Oracle Projects Cloud Sales of $166 Billion by 2030 Amid Expanding Business
By Axel Miller | 17 Oct 2025
Oracle is forecasting its cloud infrastructure revenue will soar to $166 billion by fiscal 2030, potentially accounting for nearly three-quarters of its total sales. The optimistic outlook was shared by CEO Clay Magouyrk during a meeting with financial analysts, who noted that new bookings are coming from a diverse range of clients, not just OpenAI.
CFO Dough Kehring added that Oracle anticipates overall revenue of $225 billion and adjusted earnings of $21 per share by 2030. These projections surpass analysts’ expectations, which had estimated $198.4 billion in total sales and $18.92 in adjusted earnings per share, according to LSEG data.
Following the announcement, Oracle shares rose 3% in regular trading, though they dipped around 2% in after-hours trading after the company detailed broader revenue and profit forecasts.
Oracle has secured hundreds of billions in cloud infrastructure bookings, and separately, is collaborating with OpenAI on a $500 billion project that will include building five new data centers. In its most recent quarter, Oracle’s cloud revenue surged 28% to $7.2 billion.

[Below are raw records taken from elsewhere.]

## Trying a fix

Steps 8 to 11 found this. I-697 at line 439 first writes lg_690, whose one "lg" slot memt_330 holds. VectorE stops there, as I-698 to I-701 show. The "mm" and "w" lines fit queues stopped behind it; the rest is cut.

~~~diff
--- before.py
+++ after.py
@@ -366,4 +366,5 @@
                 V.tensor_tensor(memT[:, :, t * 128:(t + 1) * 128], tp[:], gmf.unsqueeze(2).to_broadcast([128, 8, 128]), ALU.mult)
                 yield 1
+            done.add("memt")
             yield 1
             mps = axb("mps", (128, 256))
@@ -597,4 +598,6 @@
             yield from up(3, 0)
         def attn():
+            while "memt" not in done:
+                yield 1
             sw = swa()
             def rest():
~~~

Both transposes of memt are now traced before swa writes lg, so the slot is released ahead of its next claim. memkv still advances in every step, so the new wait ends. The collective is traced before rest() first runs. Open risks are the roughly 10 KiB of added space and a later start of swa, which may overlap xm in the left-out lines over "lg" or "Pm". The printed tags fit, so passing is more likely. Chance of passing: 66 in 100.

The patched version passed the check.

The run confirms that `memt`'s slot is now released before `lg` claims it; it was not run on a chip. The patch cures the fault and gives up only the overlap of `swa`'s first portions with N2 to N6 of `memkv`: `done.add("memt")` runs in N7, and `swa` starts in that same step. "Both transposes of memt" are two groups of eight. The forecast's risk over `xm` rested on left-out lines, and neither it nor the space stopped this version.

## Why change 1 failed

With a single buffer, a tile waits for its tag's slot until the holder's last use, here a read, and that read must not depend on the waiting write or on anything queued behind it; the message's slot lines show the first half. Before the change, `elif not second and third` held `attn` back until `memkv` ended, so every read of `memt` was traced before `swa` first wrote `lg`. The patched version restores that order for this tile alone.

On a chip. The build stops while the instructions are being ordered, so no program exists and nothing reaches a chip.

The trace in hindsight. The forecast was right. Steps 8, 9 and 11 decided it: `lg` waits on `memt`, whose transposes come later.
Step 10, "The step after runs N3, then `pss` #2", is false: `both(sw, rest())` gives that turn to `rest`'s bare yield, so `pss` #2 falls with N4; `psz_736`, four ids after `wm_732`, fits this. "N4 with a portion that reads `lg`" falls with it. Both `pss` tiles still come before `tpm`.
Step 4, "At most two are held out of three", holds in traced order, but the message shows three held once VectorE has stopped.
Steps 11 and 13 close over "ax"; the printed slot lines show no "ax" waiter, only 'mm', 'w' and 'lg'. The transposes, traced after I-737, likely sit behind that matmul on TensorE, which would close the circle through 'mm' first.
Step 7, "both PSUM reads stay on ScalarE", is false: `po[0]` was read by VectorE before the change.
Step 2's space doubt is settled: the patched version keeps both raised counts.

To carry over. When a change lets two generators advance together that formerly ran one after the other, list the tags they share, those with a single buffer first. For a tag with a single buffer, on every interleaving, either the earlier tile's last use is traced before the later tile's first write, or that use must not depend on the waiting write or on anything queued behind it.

Magouyrk highlighted that during a single 30-day period last quarter, Oracle Cloud Infrastructure (OCI) booked $65 billion in new commitments. This figure included a $20 billion deal with Meta Platforms, and notably, all seven major deals—spanning four different clients—came from customers other than OpenAI. “I know some people are questioning, ‘Hey, is it just OpenAI?’ The reality is, we think OpenAI is a great customer, but we have many customers,” he said.
Margins and Profitability Outlook
Investor concerns about gross margins were also addressed. Oracle reported a 68.7% gross margin in its latest quarter, though analysts expect a modest decline by fiscal 2027. For AI-focused cloud infrastructure, Oracle anticipates adjusted gross margins of 30% to 40%. In comparison, its traditional cloud software and infrastructure for business customers are projected to maintain margins between 65% and 80%.
The company emphasized that these margins are expected to remain stable over the life of a contract. For example, in a hypothetical six-year, $60 billion AI infrastructure agreement, Oracle would incur approximately $6.4 billion in costs annually, demonstrating predictable profitability even for large-scale deployments.
Summary:
Oracle’s cloud ambitions are scaling rapidly, with forecasts pointing to $166 billion in infrastructure revenue by 2030. Strong bookings from a broad client base, including but not limited to OpenAI, signal growing industry trust. While margins for AI infrastructure are lower than traditional offerings, predictable costs and diversified revenue streams position Oracle for sustained growth in the competitive cloud market.
FAQs: Oracle’s Cloud Revenue and Growth Outlook
1. What is Oracle’s cloud revenue forecast for 2030?
Oracle expects its cloud infrastructure revenue to reach $166 billion by fiscal 2030, accounting for nearly 75% of its total sales.
2. How does Oracle’s overall revenue projection compare to analysts’ expectations?
Oracle forecasts $225 billion in total revenue and $21 in adjusted earnings per share by 2030, surpassing analyst estimates of $198.4 billion in sales and $18.92 per share in adjusted profits.
3. Which clients are driving Oracle’s cloud bookings?
Bookings are coming from a diverse set of clients. While OpenAI is a notable customer, recent large deals also include Meta Platforms and other major organizations, showing broad demand beyond AI-specific projects.
4. How much new cloud business did Oracle book recently?
In a single 30-day period last quarter, Oracle Cloud Infrastructure (OCI) secured $65 billion in new commitments, including a $20 billion deal with Meta. All seven major deals in that period were from clients other than OpenAI.
5. What is Oracle’s gross margin outlook for cloud and AI infrastructure?
For AI-focused cloud infrastructure, Oracle expects adjusted gross margins of 30%–40%. Traditional cloud software and infrastructure for business clients are projected to maintain higher margins between 65% and 80%.
6. Are Oracle’s margins stable over long-term contracts?
Yes. Oracle expects margins to remain steady over the life of contracts. For example, in a hypothetical six-year, $60 billion AI infrastructure deal, annual costs would remain consistent at around $6.4 billion.
7. How did Oracle’s stock react to these projections?
Shares rose 3% during regular trading following the cloud revenue forecast but fell about 2% in after-hours trading after broader revenue and profit guidance was released.
8. What does Oracle’s cloud growth mean for the industry?
Oracle’s aggressive expansion highlights growing enterprise demand for cloud infrastructure, AI capabilities, and long-term digital transformation projects, reinforcing its position as a major competitor in the global cloud market.